>>>
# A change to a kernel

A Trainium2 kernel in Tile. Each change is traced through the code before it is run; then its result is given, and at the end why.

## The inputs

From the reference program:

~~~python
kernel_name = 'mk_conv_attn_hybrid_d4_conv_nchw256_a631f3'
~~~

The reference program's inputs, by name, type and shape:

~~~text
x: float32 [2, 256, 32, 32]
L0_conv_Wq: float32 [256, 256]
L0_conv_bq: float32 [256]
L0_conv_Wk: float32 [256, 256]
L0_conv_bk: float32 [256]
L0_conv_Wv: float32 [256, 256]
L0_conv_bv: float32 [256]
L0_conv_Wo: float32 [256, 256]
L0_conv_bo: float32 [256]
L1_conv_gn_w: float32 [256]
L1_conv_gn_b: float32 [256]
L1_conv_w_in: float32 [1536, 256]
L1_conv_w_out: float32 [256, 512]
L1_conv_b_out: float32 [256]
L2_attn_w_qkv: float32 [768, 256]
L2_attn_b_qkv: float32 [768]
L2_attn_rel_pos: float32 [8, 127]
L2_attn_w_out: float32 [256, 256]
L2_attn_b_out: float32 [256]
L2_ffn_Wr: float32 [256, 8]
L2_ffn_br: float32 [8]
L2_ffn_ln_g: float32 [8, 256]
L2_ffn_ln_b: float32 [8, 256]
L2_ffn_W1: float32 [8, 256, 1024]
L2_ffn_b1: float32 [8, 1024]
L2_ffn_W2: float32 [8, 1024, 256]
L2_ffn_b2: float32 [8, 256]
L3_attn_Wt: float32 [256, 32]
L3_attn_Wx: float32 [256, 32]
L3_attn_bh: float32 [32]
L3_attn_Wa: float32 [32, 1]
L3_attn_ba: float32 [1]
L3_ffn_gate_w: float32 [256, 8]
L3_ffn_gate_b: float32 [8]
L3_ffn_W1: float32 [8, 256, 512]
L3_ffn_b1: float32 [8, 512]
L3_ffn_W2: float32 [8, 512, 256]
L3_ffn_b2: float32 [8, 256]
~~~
<<<
**What is being asked:** Exact duplication is required for the lines above, from the line that contains "kernel_name = 'mk_conv_attn_hybrid_d4_conv_nchw256_a631f3'" to the line that contains "L0_conv_Wv: float32 [256, 256]", inclusive; omit all others.

**Exercise result:**
kernel_name = 'mk_conv_attn_hybrid_d4_conv_nchw256_a631f3'
~~~

The reference program's inputs, by name, type and shape:

~~~text
x: float32 [2, 256, 32, 32]
L0_conv_Wq: float32 [256, 256]
L0_conv_bq: float32 [256]
L0_conv_Wk: float32 [256, 256]
L0_conv_bk: float32 [256]
L0_conv_Wv: float32 [256, 256]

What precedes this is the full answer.